Parallel to his work as a guitarist, his interest in opera, music theatre and vocal music had become one of his main artistic preoccupations. From 1989 to 1992 he worked on a chamber opera version of the Man Booker prize-winning novel The Bone People, by New Zealand author Keri Hulme. The project was never completed due to difficulties in working with Hulme, but it sparked a keen interest in vocal music and music theatre which continues in his current works.
Out of this failed opera experience came his first major song-cycle, entitled Revolutionary Songs, based on a variety of poems in English, French and Spanish. Sung by soprano Nathalie Paulin, and scored for Bradyworks, the work was premiered at the Musée d’art contemporain de Montréal and later released on CD in 1996, supported by a 5-city Canadian tour. The work combines pulsing, jazz and minimalist inflected harmonies with distorted rock guitar and a large range of electronic tape sounds to create a 40-minute portrait of the experience of political revolution. The work had three American performances in 2001, at The Kitchen, in Kansas City, and in Boston.

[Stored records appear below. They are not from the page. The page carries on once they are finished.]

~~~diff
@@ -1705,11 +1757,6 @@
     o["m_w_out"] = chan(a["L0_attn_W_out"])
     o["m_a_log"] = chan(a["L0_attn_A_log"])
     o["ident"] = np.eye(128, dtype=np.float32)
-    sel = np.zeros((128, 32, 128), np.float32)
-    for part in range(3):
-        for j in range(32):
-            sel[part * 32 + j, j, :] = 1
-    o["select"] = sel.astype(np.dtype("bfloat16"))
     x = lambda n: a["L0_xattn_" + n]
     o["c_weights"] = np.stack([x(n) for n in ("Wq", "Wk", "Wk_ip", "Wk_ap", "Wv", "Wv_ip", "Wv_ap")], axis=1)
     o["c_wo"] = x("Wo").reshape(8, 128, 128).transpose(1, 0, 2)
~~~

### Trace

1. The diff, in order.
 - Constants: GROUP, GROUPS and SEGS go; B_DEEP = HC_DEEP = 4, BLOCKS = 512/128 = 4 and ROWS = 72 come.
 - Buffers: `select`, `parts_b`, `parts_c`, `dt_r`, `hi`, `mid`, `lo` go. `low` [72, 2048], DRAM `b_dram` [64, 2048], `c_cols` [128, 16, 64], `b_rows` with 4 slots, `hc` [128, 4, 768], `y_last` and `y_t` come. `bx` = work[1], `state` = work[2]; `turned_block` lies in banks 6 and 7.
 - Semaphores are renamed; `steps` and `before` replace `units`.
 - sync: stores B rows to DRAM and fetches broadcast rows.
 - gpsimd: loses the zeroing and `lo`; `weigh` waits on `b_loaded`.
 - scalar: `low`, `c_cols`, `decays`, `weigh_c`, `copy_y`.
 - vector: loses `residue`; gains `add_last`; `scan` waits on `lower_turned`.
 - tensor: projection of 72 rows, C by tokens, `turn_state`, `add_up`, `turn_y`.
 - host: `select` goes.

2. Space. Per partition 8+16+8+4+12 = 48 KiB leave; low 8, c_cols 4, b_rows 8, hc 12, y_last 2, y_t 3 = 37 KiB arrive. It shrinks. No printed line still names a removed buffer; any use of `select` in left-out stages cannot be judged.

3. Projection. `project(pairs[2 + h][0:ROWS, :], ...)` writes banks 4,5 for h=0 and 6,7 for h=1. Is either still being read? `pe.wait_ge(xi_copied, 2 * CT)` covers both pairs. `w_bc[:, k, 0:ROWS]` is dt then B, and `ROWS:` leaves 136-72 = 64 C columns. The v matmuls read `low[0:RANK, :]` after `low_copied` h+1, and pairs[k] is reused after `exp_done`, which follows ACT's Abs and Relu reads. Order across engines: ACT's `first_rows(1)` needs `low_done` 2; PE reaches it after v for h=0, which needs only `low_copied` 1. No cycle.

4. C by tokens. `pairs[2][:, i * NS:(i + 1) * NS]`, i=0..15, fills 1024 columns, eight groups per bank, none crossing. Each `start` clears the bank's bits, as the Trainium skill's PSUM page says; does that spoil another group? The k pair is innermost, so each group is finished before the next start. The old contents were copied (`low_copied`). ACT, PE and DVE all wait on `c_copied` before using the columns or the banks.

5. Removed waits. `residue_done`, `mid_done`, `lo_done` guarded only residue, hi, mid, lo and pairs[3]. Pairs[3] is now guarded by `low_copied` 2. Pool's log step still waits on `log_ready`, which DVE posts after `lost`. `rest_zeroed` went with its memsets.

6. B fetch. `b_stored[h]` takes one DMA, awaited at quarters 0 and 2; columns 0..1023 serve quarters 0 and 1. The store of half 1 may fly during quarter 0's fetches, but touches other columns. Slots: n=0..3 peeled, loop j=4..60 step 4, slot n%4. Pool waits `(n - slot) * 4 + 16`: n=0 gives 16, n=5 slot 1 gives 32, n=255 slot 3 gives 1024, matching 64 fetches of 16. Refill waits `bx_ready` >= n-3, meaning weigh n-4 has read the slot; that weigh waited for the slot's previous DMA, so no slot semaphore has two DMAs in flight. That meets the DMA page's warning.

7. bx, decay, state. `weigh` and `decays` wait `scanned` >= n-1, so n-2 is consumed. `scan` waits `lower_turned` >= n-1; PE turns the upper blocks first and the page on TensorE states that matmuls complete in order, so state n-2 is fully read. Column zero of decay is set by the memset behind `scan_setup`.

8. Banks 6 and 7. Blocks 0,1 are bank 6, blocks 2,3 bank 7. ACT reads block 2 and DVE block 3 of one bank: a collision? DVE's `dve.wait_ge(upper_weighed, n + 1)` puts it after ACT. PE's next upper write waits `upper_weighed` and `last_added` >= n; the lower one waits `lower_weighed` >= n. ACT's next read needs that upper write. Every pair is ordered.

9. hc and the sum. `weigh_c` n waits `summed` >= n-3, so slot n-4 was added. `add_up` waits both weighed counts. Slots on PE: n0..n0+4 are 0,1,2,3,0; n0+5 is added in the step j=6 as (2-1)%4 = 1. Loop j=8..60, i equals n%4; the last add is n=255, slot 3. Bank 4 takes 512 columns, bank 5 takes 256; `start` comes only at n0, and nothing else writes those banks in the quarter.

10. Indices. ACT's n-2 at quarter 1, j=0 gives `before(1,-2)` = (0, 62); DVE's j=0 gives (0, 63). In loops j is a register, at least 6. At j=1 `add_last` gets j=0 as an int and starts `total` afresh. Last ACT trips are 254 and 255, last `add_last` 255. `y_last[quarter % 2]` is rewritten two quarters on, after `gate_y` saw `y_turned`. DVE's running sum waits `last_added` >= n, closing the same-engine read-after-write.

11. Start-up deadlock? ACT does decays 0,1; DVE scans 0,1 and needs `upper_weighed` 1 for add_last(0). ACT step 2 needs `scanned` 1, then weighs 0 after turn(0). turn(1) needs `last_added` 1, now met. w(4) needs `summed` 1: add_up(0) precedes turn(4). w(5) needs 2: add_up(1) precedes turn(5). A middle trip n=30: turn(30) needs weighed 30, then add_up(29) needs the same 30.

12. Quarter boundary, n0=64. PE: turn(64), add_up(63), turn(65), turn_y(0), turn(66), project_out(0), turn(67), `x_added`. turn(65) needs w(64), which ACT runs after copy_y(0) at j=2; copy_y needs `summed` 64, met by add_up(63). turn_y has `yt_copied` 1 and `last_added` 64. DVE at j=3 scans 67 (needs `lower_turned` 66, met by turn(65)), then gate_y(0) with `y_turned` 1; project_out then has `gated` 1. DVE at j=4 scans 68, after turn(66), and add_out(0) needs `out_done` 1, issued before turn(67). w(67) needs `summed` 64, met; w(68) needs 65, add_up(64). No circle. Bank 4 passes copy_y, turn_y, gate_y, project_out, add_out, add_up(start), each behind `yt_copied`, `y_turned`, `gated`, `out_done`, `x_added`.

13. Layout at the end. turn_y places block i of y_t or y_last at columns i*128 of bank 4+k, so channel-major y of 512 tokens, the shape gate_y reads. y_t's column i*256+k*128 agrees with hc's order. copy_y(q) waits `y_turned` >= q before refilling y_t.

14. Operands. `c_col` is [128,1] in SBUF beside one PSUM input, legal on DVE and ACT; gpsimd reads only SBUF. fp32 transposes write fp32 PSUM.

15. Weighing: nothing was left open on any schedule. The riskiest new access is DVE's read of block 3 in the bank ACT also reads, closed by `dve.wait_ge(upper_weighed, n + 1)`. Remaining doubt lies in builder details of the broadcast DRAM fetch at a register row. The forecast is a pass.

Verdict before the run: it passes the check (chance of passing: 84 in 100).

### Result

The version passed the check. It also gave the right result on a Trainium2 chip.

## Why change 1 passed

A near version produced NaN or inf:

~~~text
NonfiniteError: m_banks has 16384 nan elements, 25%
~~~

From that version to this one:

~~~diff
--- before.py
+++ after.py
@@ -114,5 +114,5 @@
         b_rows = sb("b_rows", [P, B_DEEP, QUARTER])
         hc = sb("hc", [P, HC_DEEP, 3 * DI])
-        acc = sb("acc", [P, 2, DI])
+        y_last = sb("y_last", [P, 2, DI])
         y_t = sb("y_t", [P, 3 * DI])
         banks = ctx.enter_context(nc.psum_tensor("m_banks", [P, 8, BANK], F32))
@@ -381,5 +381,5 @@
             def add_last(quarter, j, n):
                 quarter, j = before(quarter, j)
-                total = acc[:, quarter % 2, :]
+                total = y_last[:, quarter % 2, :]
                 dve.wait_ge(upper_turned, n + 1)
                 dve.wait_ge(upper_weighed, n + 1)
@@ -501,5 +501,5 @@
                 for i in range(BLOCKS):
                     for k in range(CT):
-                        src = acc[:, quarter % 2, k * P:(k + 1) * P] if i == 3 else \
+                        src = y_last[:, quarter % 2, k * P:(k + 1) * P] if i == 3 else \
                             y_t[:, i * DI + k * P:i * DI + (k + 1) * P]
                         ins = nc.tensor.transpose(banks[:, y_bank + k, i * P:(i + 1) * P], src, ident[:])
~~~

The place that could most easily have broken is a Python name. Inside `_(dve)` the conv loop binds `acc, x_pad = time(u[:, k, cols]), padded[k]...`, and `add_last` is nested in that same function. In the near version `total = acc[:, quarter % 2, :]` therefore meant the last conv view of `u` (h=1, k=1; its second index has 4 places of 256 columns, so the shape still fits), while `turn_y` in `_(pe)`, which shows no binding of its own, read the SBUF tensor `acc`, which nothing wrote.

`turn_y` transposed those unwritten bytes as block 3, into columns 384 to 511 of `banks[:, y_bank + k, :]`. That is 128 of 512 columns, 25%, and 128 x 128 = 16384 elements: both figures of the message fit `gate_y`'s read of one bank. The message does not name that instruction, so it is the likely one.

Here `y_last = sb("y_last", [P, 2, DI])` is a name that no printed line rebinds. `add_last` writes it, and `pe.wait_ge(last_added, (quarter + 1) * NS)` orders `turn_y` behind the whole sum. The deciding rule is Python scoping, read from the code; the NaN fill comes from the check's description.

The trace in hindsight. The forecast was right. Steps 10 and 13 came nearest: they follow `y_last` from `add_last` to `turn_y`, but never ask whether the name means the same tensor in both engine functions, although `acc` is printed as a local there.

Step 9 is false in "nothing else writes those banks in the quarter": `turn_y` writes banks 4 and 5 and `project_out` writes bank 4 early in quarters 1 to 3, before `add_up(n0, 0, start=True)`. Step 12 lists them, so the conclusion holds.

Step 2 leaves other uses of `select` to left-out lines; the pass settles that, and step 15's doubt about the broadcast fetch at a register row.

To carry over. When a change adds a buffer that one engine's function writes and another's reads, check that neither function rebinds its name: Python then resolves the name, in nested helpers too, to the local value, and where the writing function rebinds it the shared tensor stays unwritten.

A second Bradyworks song-cycle followed, entitled The Knife Thrower's Partner, using only a quartet of acoustic instruments in setting a text by Canadian poet Douglas Burnet Smith. Bradyworks toured this piece across Canada in 2000, giving 8 performances with mezzo-soprano Anne-Marie Donovan.

Montreal, part 2: operas, Ambiances magnétiques, CNMN (2002–2005 )

In 2002 Brady parted company amicably with Justin Time Records and began working with Ambiances Magnétiques based in Montreal. The first release was of his work 20 Quarter Inch Jacks, a piece for 20 electric guitars, commissioned by the Festival Les Coups de Théâtre. In 2003 he released Unison Rituals, a CD of his music for saxophone and chamber ensemble, including the first of many collaborations with the Quasar saxophone quartet, and an overdubbed and reduced performance of the 1983 work SOUND OFF, for 100 winds and 8 bass drums. Later in 2003 Bradyworks performed its first European tour, with concerts in London, Aberdeen University and at the Project Arts Centre in Dublin as part of the Crash Ensemble's New Music Festival.
2002 saw the premiere of his 45-minute, multi-movement work Playing Guitar: Symphony #1, for solo electric guitar, sampler and 15 musicians. The work was performed in Montreal, Marseille and New York by its commissioner, the Nouvel Ensemble Moderne, and was released on CD in 2004. 2002 also saw the premiere of his orchestral work Three or Four Days After the Death of Kurt Cobain by the Orchestre symphonique de Montréa under conductor Rafael Frubek de Burghos, followed by a performance by the Winnipeg Symphony Orchestra in 2004.
The next few years would be occupied with the creation and production of Brady's two chamber operas: The Salome Dancer, and Three Cities in the Life of Dr. Norman Bethune – found-text libretto by the composer, commissioned by La Société Radio-Canada, premiered by Bradyworks and baritone Michael Donovan in Montreal. Bethune had subsequent productions in Lennoxville, Toronto and Guelph, and was released on CD in 2005.
Brady left the Innovations en concert production company in 2004 to focus on his own projects, and to work on the beginnings of what would eventually become the Canadian New Music Network. The CNMN is a large, pan-Canadian movement to make contemporary creative concert music a more vibrant part of Canadian society. The organization brings artists together in an annual event entitled FORUM, held in a different Canadian city each year. Brady is the current president of the CNMN. Since 2004 he has served on the board of directors of The Music Gallery.